[<prev] [next>] [<thread-prev] [thread-next>] [day] [month] [year] [list]
Message-ID: <20130405070530.GA26889@gmail.com>
Date: Fri, 5 Apr 2013 09:05:30 +0200
From: Ingo Molnar <mingo@...nel.org>
To: Julien Tinnes <jln@...gle.com>
Cc: "H. Peter Anvin" <hpa@...or.com>,
Kees Cook <keescook@...omium.org>,
linux-kernel@...r.kernel.org, kernel-hardening@...ts.openwall.com,
Thomas Gleixner <tglx@...utronix.de>,
Ingo Molnar <mingo@...hat.com>, x86@...nel.org,
Jarkko Sakkinen <jarkko.sakkinen@...el.com>,
Matthew Garrett <mjg@...hat.com>,
Matt Fleming <matt.fleming@...el.com>,
Eric Northup <digitaleric@...gle.com>,
Dan Rosenberg <drosenberg@...curity.com>,
Will Drewry <wad@...omium.org>,
Linus Torvalds <torvalds@...ux-foundation.org>
Subject: Re: [PATCH 3/3] x86: kernel base offset ASLR
* Julien Tinnes <jln@...gle.com> wrote:
> On Thu, Apr 4, 2013 at 1:27 PM, H. Peter Anvin <hpa@...or.com> wrote:
> > On 04/04/2013 01:23 PM, Julien Tinnes wrote:
> >> On Thu, Apr 4, 2013 at 1:19 PM, Julien Tinnes <jln@...gle.com> wrote:
> >>> On Thu, Apr 4, 2013 at 1:12 PM, H. Peter Anvin <hpa@...or.com> wrote:
> >>>> On 04/04/2013 01:07 PM, Kees Cook wrote:
> >>>>> However, the benefits of
> >>>>> this feature in certain environments exceed the perceived weaknesses[2].
> >>>>
> >>>> Could you clarify?
> >>>
> >>> I think privilege reduction in general, and sandboxing in particular,
> >>> can make KASLR even more useful. A lot of the information leaks can be
> >>> mitigated in the same way as attack surface and vulnerabilities can be
> >>> mitigated.
> >>
> >> Case in point:
> >> - leaks of 64 bits kernel values to userland in compatibility
> >> sub-mode. Sandboxing by using seccomp-bpf can restrict a process to
> >> the 64-bit mode API.
> >> - restricting access to the syslog() system call
> >>
> >
> > That doesn't really speak to the value proposition. My concern is that
> > we're going to spend a lot of time chasing/plugging infoleaks instead of
> > tackling bigger problems.
>
> Certain leaks are already an issue, even without kernel base
> randomization.
Definitely. Stealth infiltration needs a high reliability expoit,
especially if the attack vector used is a zero day kernel vulnerability.

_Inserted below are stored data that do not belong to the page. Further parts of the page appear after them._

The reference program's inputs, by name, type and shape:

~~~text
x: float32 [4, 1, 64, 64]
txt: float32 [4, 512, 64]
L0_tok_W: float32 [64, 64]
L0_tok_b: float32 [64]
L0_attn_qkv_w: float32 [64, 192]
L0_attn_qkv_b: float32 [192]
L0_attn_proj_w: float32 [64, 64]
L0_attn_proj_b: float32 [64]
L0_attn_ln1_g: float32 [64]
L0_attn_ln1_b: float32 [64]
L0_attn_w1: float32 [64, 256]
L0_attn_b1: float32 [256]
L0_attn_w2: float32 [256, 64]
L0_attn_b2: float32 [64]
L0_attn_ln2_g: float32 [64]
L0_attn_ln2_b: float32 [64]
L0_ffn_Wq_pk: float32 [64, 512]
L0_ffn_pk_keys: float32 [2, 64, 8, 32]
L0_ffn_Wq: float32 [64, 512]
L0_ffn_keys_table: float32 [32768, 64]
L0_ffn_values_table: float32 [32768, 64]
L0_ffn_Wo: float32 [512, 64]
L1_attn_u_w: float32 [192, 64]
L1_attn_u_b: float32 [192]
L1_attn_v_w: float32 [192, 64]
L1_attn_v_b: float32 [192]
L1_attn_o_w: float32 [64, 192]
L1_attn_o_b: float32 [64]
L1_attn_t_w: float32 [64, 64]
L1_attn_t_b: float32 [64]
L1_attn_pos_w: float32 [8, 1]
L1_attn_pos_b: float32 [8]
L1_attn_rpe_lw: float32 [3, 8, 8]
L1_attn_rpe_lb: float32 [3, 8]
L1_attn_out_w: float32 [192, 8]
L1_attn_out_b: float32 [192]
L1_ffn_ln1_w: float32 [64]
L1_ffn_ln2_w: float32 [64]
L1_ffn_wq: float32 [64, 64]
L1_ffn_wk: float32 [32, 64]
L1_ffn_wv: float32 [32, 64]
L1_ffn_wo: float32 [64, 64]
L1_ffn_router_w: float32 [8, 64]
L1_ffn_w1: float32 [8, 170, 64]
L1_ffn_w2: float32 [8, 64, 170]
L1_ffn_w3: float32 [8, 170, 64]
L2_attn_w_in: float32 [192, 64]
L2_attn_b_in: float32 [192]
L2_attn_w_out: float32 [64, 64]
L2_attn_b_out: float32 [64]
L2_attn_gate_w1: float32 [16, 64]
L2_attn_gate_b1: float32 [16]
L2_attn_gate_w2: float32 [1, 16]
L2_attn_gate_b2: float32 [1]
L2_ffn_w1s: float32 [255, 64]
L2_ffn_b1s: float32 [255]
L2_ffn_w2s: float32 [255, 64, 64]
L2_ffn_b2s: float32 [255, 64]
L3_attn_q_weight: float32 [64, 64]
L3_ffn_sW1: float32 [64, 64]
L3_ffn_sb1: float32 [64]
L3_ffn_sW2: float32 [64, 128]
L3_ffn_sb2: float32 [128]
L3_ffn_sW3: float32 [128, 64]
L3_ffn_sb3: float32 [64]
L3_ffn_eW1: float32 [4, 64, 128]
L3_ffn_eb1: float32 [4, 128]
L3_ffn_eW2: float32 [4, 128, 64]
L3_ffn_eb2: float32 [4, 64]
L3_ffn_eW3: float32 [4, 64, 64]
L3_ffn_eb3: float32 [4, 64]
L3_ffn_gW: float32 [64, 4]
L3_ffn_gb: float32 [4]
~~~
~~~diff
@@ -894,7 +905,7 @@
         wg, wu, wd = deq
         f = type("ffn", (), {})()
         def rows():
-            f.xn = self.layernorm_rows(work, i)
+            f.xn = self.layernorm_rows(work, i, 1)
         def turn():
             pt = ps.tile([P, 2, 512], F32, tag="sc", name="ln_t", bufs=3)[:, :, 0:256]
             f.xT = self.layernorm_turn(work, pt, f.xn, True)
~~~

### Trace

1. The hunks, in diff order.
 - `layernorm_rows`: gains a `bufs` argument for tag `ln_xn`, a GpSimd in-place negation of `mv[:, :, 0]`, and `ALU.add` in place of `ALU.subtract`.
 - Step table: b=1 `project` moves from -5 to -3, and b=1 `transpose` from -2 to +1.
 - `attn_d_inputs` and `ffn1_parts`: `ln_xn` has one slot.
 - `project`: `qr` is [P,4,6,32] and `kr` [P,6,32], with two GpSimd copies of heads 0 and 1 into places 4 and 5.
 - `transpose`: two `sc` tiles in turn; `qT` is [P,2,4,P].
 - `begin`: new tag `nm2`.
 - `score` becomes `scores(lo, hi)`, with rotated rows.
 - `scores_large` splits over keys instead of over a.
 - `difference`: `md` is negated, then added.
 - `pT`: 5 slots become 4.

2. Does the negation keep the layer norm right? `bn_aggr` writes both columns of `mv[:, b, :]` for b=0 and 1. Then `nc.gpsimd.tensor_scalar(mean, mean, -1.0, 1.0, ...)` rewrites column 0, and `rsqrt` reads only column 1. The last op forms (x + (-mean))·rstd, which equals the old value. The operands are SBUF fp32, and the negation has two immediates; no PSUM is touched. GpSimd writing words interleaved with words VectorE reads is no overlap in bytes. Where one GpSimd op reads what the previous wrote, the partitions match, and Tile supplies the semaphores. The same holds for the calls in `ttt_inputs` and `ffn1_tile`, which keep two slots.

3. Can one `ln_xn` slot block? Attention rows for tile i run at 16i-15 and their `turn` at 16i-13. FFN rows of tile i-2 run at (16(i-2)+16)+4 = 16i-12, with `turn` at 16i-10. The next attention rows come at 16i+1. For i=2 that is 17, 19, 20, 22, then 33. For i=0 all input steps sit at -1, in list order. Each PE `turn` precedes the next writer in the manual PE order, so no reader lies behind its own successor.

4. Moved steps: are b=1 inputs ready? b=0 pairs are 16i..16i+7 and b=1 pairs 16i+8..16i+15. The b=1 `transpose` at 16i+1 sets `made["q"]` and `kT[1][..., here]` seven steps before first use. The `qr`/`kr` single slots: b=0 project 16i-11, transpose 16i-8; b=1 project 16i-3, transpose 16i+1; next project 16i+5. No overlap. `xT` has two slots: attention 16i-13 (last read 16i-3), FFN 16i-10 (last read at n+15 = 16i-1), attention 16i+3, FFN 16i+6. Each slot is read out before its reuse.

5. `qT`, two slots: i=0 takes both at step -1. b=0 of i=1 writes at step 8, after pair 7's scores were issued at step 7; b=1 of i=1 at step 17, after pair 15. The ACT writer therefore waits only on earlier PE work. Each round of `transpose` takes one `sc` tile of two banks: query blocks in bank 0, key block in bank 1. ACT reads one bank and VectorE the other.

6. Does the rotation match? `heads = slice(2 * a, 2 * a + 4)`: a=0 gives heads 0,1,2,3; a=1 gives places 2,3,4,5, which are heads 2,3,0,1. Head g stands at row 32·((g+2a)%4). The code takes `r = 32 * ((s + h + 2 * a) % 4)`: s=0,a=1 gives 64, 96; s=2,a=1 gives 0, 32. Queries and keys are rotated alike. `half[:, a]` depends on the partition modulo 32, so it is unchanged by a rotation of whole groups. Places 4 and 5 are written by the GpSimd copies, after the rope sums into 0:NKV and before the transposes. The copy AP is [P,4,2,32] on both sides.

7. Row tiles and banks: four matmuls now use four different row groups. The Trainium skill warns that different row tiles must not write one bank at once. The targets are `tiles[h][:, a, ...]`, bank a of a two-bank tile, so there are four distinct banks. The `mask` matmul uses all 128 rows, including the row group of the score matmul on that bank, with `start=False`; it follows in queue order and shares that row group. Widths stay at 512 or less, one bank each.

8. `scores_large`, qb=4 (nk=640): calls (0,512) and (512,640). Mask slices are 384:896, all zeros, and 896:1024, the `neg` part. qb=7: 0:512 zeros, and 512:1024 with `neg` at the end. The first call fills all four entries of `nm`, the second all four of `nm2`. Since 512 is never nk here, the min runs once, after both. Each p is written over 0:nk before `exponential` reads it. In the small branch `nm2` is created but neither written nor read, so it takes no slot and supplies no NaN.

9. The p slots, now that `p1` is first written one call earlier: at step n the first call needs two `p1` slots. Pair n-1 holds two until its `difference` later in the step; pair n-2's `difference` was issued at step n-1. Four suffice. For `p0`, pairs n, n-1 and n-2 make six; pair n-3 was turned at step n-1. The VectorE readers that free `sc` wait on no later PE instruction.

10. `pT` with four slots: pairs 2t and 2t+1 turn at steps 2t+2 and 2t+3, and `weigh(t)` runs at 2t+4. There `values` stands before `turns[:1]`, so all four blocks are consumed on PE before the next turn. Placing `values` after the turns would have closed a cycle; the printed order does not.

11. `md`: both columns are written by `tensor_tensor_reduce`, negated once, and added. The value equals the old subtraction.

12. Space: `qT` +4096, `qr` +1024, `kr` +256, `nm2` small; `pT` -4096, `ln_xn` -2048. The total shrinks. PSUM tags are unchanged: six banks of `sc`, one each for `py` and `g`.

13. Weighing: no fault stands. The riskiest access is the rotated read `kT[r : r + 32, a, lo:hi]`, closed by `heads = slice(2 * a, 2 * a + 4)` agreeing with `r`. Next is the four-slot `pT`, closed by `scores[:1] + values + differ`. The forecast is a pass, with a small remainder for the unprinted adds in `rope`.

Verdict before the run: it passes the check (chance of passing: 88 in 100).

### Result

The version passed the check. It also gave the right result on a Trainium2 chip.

Injecting uncertainty gives us a chance to get a crash logged and the
vulnerability exposed.
> But yeah, this would give an incentive to plug more infoleaks. I'm not
> sure what cost this would incur on kernel development.
I consider it a plus on kernel development - the more incentives to plug
infoleaks, the better.
> There are by-design ones (printk) and bugs. I think we would want to
> correct bugs regardless?
Definitely.
> For by-design ones, privilege-reduction can often be an appropriate answer.

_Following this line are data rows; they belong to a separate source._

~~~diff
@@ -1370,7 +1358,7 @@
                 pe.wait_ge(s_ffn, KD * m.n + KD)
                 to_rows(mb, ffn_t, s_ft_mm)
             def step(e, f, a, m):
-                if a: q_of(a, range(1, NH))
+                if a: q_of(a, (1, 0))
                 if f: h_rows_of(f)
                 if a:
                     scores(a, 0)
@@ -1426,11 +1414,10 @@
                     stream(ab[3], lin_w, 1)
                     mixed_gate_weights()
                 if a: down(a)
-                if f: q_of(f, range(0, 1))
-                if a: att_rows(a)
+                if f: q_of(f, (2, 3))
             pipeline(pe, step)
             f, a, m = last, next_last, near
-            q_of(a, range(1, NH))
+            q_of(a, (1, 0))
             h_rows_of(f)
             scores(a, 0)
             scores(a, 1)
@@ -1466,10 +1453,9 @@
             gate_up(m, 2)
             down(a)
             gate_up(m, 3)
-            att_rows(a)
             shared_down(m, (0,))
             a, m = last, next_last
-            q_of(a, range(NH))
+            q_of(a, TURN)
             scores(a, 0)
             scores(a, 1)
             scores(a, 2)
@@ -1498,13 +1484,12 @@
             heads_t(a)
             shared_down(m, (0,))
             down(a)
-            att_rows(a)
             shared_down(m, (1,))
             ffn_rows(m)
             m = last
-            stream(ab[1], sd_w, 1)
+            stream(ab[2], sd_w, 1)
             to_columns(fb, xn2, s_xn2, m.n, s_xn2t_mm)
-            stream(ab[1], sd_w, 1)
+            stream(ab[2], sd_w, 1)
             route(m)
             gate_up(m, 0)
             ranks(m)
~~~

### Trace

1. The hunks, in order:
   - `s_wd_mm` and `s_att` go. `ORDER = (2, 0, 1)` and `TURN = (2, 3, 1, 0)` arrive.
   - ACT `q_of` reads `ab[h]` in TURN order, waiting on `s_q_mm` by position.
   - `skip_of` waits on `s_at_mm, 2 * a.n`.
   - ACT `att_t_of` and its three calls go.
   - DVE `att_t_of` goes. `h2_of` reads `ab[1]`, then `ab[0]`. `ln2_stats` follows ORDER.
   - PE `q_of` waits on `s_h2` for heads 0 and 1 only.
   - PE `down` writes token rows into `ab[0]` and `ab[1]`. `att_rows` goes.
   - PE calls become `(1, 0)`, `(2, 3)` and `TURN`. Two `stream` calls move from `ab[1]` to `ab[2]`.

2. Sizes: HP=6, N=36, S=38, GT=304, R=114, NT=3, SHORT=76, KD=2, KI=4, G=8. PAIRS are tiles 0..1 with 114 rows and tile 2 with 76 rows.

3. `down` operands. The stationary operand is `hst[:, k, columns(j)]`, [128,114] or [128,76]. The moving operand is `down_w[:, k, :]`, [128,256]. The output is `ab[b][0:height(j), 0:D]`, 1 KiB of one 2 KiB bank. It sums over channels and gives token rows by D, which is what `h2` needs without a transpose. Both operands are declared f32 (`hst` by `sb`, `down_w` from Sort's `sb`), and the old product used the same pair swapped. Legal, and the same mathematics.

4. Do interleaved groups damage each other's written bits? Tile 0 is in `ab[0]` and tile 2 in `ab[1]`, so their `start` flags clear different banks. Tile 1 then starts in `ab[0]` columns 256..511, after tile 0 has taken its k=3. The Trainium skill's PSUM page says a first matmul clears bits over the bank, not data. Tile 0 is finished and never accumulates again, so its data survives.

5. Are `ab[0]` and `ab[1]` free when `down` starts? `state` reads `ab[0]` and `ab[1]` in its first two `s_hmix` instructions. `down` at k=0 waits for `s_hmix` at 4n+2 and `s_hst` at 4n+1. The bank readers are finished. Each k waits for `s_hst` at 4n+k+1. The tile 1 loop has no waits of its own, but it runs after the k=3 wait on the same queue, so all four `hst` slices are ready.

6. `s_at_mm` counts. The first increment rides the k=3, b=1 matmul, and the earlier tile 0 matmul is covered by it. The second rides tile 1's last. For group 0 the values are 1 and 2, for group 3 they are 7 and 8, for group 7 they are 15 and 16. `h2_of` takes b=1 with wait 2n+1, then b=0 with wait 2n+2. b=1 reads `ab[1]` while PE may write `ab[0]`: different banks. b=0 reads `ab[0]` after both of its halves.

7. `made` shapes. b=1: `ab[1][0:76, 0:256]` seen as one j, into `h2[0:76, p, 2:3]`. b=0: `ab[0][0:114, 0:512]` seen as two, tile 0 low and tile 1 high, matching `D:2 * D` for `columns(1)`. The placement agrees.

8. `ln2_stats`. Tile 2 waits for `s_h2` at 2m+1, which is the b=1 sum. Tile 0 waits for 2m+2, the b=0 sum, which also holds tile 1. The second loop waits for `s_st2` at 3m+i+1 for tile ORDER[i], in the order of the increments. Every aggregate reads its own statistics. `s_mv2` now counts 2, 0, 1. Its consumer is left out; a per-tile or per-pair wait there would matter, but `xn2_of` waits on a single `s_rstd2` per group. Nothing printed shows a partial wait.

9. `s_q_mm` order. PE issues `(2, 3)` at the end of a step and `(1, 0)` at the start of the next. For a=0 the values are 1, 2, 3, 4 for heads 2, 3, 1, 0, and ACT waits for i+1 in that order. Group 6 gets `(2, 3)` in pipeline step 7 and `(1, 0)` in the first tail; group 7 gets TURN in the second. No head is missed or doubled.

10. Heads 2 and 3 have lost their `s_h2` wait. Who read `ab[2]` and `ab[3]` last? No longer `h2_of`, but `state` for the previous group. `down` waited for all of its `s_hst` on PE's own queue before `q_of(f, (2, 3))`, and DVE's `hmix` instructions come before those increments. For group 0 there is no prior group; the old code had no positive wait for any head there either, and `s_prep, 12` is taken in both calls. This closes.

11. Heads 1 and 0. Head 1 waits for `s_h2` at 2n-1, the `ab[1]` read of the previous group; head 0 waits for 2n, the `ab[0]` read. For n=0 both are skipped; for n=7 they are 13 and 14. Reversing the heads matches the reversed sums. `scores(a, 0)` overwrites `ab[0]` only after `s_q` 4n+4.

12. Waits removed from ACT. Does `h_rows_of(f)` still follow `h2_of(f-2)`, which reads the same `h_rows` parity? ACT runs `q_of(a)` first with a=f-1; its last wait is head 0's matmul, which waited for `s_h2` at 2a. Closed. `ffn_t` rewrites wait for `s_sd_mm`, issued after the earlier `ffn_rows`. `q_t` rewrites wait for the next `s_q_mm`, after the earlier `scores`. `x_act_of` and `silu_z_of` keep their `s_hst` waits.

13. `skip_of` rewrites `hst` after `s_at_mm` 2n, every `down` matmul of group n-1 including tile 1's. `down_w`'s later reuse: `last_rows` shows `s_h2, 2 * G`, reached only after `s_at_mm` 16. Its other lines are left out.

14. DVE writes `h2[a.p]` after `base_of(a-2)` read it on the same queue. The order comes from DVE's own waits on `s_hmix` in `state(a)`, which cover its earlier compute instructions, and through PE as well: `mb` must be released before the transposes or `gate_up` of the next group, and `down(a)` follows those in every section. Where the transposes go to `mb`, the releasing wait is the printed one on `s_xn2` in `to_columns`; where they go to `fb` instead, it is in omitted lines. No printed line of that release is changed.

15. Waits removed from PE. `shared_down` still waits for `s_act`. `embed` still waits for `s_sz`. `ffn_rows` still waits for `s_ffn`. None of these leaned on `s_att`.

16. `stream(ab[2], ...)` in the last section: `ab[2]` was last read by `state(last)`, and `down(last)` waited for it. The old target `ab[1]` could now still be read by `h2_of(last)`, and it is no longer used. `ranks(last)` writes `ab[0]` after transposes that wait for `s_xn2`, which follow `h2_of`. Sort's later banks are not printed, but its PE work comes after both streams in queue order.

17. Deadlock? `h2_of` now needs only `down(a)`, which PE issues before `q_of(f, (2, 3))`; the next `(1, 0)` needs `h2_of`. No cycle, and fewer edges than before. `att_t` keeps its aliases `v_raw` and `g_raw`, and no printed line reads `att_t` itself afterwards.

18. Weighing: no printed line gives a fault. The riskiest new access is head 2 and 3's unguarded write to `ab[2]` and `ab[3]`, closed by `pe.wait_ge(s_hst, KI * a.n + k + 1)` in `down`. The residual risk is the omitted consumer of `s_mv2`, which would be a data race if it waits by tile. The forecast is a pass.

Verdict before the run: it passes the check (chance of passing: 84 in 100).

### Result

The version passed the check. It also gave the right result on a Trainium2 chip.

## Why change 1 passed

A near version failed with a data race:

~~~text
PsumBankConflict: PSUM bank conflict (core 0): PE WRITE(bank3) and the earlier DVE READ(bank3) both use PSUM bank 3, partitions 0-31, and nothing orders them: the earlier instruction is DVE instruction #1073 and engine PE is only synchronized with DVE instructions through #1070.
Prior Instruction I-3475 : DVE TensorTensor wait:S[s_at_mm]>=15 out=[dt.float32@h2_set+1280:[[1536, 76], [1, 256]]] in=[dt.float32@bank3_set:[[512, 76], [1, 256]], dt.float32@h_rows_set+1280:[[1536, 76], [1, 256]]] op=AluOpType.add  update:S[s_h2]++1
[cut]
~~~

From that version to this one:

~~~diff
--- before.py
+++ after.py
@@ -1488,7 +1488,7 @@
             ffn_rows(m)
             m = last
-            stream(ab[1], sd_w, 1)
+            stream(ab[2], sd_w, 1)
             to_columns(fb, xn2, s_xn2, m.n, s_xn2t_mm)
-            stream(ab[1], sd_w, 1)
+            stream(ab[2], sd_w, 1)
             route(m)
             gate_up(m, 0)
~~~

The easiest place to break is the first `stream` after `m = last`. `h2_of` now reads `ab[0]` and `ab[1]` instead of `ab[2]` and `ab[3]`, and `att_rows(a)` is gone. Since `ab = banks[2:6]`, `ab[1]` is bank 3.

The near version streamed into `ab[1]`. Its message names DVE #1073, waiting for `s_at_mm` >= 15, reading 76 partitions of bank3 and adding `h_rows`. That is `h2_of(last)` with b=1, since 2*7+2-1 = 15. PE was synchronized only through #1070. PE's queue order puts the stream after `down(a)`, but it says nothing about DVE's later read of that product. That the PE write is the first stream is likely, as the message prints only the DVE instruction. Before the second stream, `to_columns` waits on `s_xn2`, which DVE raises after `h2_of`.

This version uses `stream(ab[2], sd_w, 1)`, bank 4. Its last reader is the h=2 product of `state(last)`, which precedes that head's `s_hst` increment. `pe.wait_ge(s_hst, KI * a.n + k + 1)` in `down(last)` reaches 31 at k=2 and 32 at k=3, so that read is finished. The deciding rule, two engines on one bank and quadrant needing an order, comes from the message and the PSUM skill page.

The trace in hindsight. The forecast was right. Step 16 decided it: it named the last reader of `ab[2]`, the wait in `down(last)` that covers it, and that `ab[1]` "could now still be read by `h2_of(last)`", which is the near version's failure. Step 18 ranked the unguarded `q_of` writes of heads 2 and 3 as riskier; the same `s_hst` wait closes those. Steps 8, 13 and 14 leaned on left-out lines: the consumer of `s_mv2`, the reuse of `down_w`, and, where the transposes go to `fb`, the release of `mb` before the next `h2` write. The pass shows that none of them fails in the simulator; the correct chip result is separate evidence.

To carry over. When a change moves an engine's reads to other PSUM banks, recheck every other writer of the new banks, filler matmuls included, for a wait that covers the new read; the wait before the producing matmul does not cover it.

Correct, that's the motivation behind kptr_restrict and dmsg_restrict.
> I really see KASLR as the next natural step:
>
> 1. Enforce different privilege levels via the kernel
> 2. Attackers attack the kernel directly
> 3a. Allow user-land to restrict the kernel's attack surface and
> develop sandboxes (seccomp-bpf, kvm..)
> 3b. Add more exploitation defenses to the kernel, leveraging (3a) and (1).
>
> > 8 bits of entropy is not a lot.
>
> It would certainly be nice to have more, but it's a good first start.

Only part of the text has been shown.